I think you might be confusing my point here, which is probably due to sloppy phrasing on my part. I don’t deny the role of personality in Afghan politics. I do, however, deplore it, as Mullah Naqib’s death may show—if the death of a single man can put an entire city at risk, that is. My remark about institutional development is made with an eye toward the long view, one which would require—as you state—more than throwing a few computers at a government office.
Similarly, my other writing on this topic has included calls for more specific cultural training for personnel deployed to Afghanistan, a changed strategy for addressing development and security, a retasking of PRTs to make them less obviously military in focus and origin, an expansion of the new Human Terrain System to make overall efforts in the country more culturally aware, and a more rational approach to economic development focused on institution- and capacity-building rather than sprinkling dollars over villages and wishing them success.
I believe you and I are in favor of the same things, in other words. This was meant more as an update to several strings of analysis I’ve maintained here for the past year, which I think might explain some of the confusion.
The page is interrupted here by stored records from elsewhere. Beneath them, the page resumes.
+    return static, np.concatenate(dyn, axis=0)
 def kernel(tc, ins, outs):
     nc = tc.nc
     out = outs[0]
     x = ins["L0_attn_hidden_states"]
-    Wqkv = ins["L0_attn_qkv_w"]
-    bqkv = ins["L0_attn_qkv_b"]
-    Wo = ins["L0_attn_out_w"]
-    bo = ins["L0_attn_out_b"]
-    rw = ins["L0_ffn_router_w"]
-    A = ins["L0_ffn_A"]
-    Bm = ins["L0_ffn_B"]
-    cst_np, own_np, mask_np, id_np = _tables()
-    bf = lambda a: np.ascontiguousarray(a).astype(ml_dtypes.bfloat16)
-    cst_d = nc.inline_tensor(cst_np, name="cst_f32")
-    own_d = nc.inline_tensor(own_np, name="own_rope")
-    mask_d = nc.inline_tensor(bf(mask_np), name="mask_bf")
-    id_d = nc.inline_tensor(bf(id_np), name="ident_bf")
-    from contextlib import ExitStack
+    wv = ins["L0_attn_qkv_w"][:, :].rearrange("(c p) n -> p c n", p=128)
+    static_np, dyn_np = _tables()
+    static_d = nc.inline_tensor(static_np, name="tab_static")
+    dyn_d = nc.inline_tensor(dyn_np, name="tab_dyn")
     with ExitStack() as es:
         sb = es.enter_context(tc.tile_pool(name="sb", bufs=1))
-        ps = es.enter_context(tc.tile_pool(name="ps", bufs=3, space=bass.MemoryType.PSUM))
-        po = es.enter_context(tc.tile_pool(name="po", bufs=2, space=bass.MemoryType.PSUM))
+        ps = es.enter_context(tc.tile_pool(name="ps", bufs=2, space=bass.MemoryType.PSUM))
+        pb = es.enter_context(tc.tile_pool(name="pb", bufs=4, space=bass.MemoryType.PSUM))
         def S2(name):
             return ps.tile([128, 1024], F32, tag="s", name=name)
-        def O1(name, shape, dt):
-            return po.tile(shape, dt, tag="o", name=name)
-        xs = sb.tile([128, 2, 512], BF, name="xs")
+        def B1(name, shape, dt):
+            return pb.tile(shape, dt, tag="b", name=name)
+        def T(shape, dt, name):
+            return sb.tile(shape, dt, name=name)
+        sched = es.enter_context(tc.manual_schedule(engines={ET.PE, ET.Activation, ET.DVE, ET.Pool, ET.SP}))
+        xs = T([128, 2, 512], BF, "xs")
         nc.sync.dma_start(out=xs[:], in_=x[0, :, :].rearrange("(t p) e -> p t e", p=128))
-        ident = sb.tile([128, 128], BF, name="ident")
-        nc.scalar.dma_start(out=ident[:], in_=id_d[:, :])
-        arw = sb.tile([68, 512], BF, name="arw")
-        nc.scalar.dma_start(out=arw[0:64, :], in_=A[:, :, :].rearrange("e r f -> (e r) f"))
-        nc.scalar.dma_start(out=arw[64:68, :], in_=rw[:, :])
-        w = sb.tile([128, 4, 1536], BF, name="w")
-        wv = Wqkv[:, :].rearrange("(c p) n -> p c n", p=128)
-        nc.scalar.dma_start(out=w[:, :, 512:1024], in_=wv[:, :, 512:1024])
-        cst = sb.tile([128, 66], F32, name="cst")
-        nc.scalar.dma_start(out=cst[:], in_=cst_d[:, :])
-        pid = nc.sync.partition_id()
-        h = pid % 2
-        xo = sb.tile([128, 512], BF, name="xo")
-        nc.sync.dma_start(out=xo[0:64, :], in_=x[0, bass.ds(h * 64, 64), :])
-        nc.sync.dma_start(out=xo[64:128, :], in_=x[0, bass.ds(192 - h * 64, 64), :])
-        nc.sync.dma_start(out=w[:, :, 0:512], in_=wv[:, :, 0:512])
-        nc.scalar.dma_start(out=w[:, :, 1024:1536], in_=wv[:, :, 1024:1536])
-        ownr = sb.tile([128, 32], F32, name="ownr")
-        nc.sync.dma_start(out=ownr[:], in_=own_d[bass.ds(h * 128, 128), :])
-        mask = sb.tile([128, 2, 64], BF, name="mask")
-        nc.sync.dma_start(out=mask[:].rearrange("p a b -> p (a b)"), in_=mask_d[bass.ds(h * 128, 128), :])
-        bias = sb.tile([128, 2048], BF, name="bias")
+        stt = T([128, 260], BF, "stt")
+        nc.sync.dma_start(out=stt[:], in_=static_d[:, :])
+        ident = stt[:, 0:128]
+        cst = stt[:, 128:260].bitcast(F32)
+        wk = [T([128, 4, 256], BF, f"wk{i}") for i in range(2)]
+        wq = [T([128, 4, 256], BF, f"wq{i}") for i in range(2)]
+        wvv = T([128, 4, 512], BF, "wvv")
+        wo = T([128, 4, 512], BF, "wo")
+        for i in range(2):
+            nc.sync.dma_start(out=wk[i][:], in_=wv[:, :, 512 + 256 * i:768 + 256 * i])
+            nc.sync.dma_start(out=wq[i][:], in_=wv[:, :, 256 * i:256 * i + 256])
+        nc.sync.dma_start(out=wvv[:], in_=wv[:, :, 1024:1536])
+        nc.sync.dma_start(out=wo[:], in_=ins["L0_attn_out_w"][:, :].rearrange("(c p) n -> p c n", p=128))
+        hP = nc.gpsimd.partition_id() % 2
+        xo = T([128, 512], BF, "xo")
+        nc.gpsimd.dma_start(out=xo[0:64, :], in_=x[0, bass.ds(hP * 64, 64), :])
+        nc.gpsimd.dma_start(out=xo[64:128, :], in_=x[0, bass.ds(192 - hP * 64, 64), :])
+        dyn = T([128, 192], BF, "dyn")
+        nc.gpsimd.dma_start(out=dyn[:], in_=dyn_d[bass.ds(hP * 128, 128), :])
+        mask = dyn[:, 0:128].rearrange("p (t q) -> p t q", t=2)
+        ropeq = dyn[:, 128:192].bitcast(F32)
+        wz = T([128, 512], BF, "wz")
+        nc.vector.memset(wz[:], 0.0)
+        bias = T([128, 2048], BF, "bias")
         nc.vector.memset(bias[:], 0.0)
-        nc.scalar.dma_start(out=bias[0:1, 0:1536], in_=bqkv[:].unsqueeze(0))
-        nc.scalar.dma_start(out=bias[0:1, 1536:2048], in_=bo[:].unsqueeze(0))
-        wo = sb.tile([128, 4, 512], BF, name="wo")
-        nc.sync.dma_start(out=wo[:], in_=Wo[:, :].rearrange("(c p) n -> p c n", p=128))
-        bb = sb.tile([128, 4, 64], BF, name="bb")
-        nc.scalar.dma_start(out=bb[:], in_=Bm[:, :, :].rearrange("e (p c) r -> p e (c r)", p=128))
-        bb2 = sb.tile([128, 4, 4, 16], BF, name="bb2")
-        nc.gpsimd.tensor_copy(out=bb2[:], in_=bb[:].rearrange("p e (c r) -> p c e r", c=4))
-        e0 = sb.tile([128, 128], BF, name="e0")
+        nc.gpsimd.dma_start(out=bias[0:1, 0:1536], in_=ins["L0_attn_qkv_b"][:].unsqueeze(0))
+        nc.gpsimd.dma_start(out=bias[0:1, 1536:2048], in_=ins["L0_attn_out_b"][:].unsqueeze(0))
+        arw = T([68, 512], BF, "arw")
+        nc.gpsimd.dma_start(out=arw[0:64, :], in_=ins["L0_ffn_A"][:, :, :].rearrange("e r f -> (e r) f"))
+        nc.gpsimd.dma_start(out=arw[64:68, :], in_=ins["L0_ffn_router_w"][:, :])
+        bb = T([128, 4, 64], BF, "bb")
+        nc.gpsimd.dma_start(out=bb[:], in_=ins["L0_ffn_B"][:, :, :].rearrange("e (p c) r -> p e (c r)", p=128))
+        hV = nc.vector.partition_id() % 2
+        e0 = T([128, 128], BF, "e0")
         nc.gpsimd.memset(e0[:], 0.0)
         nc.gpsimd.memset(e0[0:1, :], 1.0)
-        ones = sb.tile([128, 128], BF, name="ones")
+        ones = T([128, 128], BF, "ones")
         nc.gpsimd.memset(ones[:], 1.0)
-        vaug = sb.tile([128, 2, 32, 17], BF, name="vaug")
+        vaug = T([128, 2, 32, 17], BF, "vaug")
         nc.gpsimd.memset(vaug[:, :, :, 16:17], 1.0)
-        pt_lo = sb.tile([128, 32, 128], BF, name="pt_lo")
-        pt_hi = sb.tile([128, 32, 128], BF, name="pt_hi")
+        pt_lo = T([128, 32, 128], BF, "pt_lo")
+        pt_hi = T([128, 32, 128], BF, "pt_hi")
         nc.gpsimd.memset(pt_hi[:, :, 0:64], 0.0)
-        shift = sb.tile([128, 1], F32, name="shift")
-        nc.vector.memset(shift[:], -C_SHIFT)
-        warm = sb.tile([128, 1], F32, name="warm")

Thanks clarification. The name Arghand does have something to do with Arghandab — we chose part of the district’s name to honor Arghandab’s pomegranates, one of our raw materials.
Regarding individuals and institutions, I basically agree with you, but with one caveat. That the death of one individual, Mullah Naqib, will have such repercussions for the entire region is in fact a reflection of local democratic practices. He was the recognized and universally respected “elder” of one of the most important tribes in the Afghan south. His moral authority was accorded him by his tribesmen, based on his human and leadership qualities. Sometimes we westerners, in our focus on institutions, are blinded to the reality of indigenous institutions in our eagerness to construct others that are more recognizable to us. I am not trying to second Rory Stewart’s views here. I emphatically believe Afghans know exactly what participatory government is all about and are desperate for it. I just think it might not necessarily take precisely the forms that we are used to seeing, and we should be looking for substance rather than form. Over the next few weeks, Mullah Naqib’s tribe will put forth a new leader, and he is someone whom, along with government officials, it would make sense for international officials to have contact with, since he will be the democratically selected representative of a large and crucial segment of the population of this region.
The murder of President Lincoln also had a significant impact on the security and history of the United States. Individuals count everywhere.